Here are some numbers that illustrate the insanity of women’s clothing sizes: A size 8 dress today is nearly the equivalent of a size 16 dress in 1958. And a size 8 dress of 1958 doesn’t even have a modern-day equivalent — the waist and bust measurements of a Mad Men-era 8 come in smaller than today’s size 00.
These measurements come from official sizing standards once maintained by the National Bureau of Standards (now the National Institute of Standards and Technology) and taken over in recent years by the American Society of Testing and Materials.
Vanity sizing, or size inflation, is the phenomenon of ready-to-wear clothing of the same nominal size becoming bigger in physical size over time. This has been documented primarily in the United States and the United Kingdom. Vanity sizing tends to occur where clothing sizes are not standardized, such as the U.S. market. In the United States, although clothing size standards exist (i.e., ASTM), most companies do not use them any longer.

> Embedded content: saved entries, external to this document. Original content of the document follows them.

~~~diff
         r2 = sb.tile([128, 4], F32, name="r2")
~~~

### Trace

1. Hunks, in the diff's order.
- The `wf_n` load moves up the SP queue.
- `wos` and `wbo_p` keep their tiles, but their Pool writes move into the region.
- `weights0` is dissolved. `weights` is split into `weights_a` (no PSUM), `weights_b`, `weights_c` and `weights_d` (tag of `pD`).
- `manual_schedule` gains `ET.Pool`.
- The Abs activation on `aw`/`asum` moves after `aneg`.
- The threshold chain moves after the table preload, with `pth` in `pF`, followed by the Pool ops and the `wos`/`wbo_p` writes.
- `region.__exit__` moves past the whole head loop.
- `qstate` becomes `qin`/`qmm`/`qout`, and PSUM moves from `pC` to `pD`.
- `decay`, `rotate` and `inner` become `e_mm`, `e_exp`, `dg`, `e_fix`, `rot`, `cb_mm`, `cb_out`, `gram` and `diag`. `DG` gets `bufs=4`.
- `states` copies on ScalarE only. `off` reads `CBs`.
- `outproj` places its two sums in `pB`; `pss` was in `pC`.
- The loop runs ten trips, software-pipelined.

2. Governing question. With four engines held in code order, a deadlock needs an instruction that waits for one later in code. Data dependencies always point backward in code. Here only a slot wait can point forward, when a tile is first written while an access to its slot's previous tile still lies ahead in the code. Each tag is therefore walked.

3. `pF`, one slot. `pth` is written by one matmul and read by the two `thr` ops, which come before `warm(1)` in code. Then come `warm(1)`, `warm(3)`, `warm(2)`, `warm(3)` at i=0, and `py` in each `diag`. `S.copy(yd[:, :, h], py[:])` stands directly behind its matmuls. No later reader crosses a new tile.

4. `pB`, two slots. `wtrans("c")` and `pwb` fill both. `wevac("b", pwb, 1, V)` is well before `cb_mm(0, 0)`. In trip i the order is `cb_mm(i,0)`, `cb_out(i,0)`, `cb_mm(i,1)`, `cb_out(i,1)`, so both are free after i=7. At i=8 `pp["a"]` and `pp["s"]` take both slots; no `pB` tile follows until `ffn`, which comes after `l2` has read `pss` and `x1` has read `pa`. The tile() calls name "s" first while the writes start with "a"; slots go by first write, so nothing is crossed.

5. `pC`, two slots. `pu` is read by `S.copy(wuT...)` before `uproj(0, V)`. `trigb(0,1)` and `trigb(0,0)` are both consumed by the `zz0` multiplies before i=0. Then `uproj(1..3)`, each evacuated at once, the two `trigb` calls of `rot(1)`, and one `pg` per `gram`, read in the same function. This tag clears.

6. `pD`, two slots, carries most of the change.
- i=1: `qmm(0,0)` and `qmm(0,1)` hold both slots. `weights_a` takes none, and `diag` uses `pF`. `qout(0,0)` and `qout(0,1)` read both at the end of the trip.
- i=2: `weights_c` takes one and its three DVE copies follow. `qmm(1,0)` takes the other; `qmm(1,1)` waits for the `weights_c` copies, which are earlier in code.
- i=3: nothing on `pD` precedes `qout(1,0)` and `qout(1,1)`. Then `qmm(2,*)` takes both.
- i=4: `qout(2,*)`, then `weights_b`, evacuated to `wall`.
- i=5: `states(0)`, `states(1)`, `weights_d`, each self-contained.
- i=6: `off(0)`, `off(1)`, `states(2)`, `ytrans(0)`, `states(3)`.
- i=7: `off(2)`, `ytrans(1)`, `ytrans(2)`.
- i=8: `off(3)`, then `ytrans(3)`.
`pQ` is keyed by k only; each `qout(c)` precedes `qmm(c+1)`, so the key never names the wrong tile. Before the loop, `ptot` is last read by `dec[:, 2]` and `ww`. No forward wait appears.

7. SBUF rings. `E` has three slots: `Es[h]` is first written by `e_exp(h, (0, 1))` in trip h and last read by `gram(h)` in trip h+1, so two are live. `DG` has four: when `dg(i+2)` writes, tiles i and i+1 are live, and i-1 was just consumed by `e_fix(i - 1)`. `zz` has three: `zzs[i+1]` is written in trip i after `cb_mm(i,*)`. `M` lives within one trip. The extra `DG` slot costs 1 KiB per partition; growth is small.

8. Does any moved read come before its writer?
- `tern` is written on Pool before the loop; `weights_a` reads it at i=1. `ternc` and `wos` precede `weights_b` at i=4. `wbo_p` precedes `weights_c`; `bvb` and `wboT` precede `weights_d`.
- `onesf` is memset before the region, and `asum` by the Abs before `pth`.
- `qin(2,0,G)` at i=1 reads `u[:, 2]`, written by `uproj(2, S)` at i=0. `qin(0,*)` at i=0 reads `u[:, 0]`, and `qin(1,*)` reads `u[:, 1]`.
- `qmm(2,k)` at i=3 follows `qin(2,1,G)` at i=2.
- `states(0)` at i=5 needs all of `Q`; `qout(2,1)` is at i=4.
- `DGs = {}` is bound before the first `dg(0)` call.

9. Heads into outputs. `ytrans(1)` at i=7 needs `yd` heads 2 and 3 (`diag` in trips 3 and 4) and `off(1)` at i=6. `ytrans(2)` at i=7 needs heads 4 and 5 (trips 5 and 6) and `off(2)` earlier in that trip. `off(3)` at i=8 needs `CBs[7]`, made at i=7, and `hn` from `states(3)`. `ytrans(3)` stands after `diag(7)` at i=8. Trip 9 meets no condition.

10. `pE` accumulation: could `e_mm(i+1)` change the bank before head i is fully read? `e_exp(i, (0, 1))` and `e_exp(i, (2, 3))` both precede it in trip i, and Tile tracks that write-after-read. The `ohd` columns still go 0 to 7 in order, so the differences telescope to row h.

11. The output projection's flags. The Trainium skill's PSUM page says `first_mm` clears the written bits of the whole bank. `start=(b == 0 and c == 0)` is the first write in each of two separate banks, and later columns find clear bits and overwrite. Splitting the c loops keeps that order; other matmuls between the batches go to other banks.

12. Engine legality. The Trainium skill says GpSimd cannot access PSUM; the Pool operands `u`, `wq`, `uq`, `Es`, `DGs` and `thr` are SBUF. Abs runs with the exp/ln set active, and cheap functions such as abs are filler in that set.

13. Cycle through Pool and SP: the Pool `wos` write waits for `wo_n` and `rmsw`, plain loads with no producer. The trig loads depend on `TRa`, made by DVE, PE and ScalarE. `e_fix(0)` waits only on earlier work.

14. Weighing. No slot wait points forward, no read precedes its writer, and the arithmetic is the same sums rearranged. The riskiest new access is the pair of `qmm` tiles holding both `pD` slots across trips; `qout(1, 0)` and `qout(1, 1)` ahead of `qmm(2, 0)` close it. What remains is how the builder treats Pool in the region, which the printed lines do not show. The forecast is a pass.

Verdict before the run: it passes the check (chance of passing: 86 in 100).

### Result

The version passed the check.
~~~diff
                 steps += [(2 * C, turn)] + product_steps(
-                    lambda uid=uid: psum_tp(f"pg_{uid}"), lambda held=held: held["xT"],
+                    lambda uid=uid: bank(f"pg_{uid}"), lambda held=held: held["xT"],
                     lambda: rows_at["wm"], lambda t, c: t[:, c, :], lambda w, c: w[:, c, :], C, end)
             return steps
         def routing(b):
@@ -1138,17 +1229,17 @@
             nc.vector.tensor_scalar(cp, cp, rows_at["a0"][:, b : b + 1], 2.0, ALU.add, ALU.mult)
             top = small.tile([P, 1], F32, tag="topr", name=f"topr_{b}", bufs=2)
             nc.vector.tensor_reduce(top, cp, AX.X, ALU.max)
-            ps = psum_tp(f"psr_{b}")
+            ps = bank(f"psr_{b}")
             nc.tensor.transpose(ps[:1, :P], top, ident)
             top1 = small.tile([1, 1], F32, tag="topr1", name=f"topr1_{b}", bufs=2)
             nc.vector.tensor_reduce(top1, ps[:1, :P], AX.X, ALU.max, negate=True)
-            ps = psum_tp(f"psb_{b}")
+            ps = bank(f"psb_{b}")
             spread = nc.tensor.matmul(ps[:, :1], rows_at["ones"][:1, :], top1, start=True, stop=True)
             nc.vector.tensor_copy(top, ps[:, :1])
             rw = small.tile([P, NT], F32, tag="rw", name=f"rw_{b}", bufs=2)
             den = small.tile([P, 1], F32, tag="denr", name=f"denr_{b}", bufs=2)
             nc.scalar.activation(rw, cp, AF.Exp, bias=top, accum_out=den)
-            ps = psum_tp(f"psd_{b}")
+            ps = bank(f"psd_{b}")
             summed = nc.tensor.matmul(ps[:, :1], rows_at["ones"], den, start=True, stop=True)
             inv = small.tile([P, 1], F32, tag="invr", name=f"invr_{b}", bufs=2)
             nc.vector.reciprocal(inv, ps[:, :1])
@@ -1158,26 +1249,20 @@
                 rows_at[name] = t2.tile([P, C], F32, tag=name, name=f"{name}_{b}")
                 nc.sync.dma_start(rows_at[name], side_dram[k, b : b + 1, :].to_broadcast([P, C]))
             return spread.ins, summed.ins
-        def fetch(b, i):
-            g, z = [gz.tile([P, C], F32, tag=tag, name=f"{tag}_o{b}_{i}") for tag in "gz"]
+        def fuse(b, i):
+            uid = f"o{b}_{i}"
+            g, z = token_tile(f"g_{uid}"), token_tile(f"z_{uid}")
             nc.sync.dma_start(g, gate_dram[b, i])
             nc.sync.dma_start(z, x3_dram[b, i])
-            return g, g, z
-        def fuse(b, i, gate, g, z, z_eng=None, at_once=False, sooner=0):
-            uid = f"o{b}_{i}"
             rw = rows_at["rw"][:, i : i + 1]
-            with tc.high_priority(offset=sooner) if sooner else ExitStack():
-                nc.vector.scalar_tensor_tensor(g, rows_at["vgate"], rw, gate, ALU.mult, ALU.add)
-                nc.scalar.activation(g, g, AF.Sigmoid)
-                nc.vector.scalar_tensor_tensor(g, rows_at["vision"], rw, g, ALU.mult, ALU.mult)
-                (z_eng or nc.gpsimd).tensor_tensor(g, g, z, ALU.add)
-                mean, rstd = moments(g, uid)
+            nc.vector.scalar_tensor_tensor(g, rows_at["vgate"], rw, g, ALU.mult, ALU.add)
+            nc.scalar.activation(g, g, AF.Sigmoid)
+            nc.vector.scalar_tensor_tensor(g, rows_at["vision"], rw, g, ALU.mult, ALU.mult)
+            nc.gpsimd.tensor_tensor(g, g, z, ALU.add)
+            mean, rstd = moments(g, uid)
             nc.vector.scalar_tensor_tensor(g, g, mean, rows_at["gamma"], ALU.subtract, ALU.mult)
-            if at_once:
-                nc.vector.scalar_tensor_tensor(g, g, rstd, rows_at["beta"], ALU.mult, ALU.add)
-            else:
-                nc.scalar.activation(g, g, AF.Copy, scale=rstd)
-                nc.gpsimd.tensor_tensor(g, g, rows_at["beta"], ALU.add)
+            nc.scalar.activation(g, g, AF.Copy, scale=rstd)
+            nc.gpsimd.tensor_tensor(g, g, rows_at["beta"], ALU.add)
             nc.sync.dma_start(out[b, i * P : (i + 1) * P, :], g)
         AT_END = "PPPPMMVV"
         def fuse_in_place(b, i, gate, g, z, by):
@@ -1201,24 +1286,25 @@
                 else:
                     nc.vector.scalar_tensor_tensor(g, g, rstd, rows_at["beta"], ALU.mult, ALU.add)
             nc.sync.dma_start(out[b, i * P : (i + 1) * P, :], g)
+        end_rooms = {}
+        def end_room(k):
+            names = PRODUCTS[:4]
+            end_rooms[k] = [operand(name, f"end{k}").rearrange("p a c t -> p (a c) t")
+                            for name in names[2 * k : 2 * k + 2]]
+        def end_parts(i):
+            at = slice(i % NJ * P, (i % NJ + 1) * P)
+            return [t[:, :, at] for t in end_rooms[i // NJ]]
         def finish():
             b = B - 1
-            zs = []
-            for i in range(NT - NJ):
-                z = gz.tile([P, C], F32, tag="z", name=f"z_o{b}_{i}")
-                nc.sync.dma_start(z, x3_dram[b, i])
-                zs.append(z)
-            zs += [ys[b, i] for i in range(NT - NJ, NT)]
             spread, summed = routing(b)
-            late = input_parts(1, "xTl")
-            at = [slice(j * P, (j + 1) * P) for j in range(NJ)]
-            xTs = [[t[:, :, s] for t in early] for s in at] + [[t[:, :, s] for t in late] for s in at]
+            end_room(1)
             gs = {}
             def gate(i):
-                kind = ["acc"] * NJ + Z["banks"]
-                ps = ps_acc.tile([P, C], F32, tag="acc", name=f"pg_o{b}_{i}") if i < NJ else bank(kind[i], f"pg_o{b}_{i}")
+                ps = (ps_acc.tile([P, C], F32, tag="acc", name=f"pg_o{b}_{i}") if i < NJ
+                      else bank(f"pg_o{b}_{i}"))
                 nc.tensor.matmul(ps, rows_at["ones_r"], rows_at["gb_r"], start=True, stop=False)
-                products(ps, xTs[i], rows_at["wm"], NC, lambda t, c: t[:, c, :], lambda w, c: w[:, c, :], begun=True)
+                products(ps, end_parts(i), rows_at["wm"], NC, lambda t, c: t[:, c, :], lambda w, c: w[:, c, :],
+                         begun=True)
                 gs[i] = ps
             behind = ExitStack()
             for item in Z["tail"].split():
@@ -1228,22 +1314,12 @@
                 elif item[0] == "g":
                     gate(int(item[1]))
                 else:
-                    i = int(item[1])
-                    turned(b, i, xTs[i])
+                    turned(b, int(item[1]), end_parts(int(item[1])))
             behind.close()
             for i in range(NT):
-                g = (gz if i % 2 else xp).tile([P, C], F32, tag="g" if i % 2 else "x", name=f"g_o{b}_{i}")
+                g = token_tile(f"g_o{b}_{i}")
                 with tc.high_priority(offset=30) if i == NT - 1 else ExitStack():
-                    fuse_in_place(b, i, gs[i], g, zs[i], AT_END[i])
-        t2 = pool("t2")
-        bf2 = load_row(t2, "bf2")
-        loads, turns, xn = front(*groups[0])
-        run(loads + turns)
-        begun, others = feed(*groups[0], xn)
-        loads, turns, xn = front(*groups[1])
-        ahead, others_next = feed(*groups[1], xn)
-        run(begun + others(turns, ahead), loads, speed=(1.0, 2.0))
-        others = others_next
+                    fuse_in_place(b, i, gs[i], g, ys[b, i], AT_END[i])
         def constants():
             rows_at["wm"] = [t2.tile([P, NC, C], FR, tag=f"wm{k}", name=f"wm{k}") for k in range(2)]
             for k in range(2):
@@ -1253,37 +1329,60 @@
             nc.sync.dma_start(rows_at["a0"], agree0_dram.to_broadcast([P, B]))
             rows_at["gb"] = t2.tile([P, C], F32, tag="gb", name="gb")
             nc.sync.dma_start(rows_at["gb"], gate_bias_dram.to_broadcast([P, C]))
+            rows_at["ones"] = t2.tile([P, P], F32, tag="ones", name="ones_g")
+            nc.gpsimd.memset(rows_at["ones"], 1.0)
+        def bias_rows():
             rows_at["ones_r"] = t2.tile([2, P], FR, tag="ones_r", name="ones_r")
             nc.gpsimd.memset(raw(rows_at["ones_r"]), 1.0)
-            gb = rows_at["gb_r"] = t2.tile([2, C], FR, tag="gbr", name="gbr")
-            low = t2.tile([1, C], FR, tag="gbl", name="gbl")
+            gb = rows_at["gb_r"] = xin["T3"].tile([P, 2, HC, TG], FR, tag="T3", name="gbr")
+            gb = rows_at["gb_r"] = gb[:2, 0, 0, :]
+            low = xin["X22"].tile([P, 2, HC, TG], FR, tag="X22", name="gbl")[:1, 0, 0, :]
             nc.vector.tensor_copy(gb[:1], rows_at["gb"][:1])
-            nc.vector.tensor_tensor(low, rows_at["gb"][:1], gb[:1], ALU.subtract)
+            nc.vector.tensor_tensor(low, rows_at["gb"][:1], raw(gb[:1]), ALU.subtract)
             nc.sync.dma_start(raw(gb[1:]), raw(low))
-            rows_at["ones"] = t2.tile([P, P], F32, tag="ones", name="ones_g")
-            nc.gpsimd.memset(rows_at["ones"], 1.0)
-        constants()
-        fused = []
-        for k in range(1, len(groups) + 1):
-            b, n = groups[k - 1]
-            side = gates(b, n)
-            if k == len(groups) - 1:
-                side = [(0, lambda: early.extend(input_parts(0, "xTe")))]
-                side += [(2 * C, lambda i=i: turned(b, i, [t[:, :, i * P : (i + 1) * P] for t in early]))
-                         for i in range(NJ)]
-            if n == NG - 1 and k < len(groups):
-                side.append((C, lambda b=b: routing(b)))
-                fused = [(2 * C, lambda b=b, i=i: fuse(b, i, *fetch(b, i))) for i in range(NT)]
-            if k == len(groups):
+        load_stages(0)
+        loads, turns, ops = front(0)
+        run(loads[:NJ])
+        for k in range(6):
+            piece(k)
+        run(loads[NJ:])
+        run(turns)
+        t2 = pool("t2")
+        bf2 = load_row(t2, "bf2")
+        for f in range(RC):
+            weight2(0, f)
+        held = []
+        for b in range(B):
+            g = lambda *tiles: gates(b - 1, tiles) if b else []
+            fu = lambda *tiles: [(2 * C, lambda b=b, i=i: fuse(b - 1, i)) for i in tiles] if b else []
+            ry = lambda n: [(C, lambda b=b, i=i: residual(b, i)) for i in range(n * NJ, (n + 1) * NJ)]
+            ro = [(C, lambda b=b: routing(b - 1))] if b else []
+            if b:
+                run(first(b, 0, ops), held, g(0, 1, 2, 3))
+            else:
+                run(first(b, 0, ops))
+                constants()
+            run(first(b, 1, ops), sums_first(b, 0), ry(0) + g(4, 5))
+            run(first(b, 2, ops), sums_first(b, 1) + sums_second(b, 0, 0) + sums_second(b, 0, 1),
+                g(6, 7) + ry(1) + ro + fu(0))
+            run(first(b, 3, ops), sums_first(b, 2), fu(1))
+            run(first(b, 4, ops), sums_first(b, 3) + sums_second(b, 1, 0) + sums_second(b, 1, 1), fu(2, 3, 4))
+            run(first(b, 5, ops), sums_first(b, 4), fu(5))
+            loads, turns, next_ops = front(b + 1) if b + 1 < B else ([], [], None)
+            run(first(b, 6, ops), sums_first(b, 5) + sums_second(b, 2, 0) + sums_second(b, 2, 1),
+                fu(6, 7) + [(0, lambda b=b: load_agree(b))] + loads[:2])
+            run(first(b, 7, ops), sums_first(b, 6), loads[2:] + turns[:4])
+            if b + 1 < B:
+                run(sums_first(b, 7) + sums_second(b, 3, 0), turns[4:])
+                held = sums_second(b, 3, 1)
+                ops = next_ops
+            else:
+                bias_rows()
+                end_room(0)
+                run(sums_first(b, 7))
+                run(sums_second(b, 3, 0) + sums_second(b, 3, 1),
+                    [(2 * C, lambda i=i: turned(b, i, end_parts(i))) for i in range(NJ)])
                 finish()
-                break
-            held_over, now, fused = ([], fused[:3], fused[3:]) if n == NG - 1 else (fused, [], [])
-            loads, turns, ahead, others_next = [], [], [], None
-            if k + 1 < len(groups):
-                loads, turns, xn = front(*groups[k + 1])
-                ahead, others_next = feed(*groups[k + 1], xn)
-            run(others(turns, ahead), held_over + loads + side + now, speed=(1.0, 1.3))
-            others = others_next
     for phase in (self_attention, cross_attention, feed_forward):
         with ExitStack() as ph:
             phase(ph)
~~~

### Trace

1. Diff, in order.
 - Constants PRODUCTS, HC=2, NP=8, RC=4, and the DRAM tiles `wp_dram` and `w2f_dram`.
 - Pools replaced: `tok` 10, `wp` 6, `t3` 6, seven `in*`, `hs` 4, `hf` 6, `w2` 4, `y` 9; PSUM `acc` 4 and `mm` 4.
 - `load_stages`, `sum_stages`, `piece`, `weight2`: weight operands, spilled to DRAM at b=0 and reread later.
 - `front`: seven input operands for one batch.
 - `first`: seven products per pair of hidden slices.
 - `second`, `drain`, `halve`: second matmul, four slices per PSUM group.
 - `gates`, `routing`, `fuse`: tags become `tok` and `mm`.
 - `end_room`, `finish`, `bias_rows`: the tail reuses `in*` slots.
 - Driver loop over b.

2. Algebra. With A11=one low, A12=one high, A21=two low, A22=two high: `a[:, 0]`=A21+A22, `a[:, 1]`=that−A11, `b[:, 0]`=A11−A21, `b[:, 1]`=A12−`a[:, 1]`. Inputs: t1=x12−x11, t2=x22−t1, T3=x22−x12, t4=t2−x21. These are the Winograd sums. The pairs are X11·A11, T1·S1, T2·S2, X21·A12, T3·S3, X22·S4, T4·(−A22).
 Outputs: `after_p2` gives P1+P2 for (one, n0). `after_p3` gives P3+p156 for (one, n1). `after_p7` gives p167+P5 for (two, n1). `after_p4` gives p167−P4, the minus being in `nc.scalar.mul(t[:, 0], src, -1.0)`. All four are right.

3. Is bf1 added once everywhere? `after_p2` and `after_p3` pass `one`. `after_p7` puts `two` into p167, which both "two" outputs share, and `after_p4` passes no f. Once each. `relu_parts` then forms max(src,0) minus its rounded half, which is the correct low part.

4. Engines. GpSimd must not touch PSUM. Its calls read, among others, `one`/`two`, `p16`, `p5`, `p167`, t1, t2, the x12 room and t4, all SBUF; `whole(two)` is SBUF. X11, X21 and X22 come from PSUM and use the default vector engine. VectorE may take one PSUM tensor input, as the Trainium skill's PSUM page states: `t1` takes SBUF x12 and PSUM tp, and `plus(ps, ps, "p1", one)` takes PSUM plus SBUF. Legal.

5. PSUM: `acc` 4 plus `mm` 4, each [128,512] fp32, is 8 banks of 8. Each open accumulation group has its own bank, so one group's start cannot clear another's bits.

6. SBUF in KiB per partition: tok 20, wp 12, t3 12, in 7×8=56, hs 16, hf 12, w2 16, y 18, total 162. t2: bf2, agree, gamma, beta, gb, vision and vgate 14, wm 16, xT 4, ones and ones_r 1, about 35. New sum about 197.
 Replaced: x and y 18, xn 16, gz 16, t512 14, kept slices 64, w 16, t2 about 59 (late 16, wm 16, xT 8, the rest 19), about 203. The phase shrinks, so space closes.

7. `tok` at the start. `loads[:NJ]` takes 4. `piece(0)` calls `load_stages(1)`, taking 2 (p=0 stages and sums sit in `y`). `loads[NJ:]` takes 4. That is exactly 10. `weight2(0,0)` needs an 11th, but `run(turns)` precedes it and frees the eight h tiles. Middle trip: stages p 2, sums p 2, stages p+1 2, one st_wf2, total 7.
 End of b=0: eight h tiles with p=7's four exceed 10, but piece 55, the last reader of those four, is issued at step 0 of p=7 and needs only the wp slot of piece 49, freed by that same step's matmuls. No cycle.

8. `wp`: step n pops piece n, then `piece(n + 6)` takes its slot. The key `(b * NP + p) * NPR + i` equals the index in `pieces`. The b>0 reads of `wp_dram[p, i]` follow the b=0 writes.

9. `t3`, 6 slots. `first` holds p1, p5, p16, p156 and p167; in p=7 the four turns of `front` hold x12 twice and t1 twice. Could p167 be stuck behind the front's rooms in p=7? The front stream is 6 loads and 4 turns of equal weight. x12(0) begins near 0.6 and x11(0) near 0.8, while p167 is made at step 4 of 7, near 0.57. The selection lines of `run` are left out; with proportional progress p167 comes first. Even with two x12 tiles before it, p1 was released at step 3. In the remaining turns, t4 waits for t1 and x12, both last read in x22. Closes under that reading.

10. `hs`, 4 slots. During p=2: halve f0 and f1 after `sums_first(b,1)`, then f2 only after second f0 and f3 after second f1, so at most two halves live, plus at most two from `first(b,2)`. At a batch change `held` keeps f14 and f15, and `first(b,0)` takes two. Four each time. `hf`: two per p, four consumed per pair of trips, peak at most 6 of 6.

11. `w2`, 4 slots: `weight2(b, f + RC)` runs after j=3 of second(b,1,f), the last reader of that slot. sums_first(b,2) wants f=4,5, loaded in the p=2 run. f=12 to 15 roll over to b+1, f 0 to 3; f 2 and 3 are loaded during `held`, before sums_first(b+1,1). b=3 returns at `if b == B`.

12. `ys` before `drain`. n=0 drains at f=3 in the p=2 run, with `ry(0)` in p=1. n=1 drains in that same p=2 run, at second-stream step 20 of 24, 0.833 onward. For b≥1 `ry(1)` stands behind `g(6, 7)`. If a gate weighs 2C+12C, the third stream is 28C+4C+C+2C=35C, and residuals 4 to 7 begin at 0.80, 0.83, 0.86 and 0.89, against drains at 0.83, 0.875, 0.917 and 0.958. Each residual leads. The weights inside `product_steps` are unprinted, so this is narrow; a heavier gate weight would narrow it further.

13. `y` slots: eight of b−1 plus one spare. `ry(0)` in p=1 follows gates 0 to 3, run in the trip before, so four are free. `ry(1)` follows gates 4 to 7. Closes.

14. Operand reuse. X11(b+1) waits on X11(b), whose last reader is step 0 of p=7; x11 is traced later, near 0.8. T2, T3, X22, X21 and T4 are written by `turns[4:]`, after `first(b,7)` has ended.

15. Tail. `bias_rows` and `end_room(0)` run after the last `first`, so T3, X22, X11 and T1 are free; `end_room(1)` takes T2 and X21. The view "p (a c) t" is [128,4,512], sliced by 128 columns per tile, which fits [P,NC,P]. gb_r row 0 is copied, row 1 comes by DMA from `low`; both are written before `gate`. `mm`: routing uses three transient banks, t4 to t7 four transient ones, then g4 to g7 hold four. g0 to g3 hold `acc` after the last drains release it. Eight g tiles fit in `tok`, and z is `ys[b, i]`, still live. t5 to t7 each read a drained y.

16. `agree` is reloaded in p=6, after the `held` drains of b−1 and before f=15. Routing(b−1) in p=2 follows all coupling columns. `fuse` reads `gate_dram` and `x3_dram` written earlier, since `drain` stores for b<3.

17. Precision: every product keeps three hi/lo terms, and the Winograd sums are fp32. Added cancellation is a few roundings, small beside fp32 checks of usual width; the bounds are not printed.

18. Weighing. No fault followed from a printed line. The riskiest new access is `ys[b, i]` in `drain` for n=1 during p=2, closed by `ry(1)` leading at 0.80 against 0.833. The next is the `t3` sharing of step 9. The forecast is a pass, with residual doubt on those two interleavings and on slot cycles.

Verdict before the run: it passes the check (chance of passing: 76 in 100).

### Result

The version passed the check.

Size inconsistency has existed since at least 1937. In Sears‘s 1937 catalog, a size 14 dress had a bust size of 32 inches (81 cm). In 1967, the same bust size was a size 8. In 2011, it was a size 0. Some argue that vanity sizing is designed to satisfy wearers’ wishes to appear thin and feel better about themselves. Designer Nicole Miller introduced size 0 because of its strong California presence and to satisfy the request of many Asian customers. It introduced subzero sizes for naturally petite women. However, the increasing size of clothing with the same nominal size caused Nicole Miller to introduce size 0, 00, or subzero sizes. (The UK’s Chief Medical Officer has suggested that vanity sizing has contributed to the normalisation of obesity in society.)
In 2003, a study that measured over 1,000 pairs of women’s pants found that pants from more expensive brands tended to be smaller than those from cheaper brands with the same nominal size.
Centers for Disease Control and Prevention data show that the average American woman today weighs about as much as the average 1960s man. And while the weight story is pretty straightforward — Americans got heavier — the story behind the dress sizes is a little more complicated, as any woman who’s ever shopped for clothes could probably tell you.